Cannabis shoppers are entitled to know what the plant’s derivatives contain. Unfortunately, ongoing studies have shown that many CBD labels and packaging elements are not in line with third-party laboratory test results.
Some cannabis industry players are considered ‘bad actors’ when their product labels do not match those test results. Anyhow, facts may be much more complicated than that.
In a recent JAMA Network cohort study, cannabis products did not always have phytocannabinoid metabolites as expected. It spotlighted cannabis label claims that independent lab tests for phytocannabinoids in urine did not support.
Up to 96 people in the study contributed 256 samples of urine at five different times in 38 months that ended last August. Every single one of them classified their commercial cannabis goods as being CBD-dominant/THC-dominant, or about the same quantities of both cannabinoids.
Results show a lack of cannabinoid metabolites in around 30% of samples after participants reported utilizing CBD-dominant goods. There was a lack of the metabolites in about 40% of product samples classified as having equal amounts of cannabidiol and THC.
No THC metabolites were in about 11% of samples collected following THC-dominant product use, and none was detected in about 35% of samples where people used about equal THC-CBD goods.

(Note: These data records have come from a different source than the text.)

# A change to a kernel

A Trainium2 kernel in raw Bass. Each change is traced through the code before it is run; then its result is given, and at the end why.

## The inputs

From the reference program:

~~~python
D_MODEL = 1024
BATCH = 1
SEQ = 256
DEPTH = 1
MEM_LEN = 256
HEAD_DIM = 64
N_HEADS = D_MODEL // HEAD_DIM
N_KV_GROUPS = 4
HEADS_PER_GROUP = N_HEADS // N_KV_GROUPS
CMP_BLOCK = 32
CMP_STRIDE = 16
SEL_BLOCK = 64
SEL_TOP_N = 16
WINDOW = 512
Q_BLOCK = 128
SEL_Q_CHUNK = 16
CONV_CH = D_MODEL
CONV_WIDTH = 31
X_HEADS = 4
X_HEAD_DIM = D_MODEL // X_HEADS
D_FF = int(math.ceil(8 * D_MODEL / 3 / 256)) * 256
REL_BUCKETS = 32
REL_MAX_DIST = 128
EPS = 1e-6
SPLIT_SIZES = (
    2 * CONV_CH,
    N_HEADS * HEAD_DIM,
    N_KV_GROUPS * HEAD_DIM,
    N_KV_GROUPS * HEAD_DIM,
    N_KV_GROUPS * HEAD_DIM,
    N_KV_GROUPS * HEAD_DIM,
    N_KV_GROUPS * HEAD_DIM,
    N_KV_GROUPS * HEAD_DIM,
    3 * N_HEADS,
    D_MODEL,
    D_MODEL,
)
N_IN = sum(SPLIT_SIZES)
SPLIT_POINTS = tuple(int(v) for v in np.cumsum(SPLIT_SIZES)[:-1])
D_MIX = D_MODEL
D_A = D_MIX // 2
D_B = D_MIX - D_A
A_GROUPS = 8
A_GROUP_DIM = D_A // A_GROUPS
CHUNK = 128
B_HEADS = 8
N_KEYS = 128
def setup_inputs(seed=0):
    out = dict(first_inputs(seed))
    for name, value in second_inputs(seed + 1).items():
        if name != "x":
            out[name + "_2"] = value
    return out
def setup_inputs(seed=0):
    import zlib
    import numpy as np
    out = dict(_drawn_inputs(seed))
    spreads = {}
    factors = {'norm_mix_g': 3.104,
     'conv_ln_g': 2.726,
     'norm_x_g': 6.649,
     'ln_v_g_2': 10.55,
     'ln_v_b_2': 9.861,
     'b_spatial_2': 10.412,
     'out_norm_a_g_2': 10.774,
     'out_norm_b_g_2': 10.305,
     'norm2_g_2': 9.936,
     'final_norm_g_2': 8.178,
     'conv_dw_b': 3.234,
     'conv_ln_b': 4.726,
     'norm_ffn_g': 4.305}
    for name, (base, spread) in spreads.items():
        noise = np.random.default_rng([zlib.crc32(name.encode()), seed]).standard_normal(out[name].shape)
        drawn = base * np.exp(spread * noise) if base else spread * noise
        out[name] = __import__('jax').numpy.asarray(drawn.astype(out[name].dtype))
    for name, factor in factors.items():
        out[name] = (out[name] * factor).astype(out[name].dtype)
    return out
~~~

Furthermore, almost 20% of study participants’ samples did not have any measurable cannabidiol after vape cartridge use, despite vaping being the most prevalent delivery method.
Those are unsurprising results if you consider the lack of THC and CBD labeling standards in this industry.
A recent research letter from JAMA raised comparable concerns. Researchers checked 84 CBD goods bought online, and they discovered 26% of those had less cannabidiol than the claimed quantities.
In the year 2014, the FDA tested 23 goods and found that cannabidiol concentration was only consistent with 35% of their respective manufacturers’ label claims.
A subsequent study from the FDA evaluated 147 goods, many of which came with claims regarding specific CBD quantities. However, the results indicated the following.
- That 18% of those goods contained 80% less than what was claimed
- That 45% of the items were inside 20% of what their producers claimed
- That 37% of those had over 120% of cannabidiol purported in their label claim
Are Bad Actors Responsible?
Spontaneous reactions to those studies entail assuming that the manufacturers concerned are bad players that consciously intended to cheat or defraud customers. However, it may be wiser to factor in less malevolent and equally possible root causes of the discrepancies, such as the relatively small sample size involved in the testing process.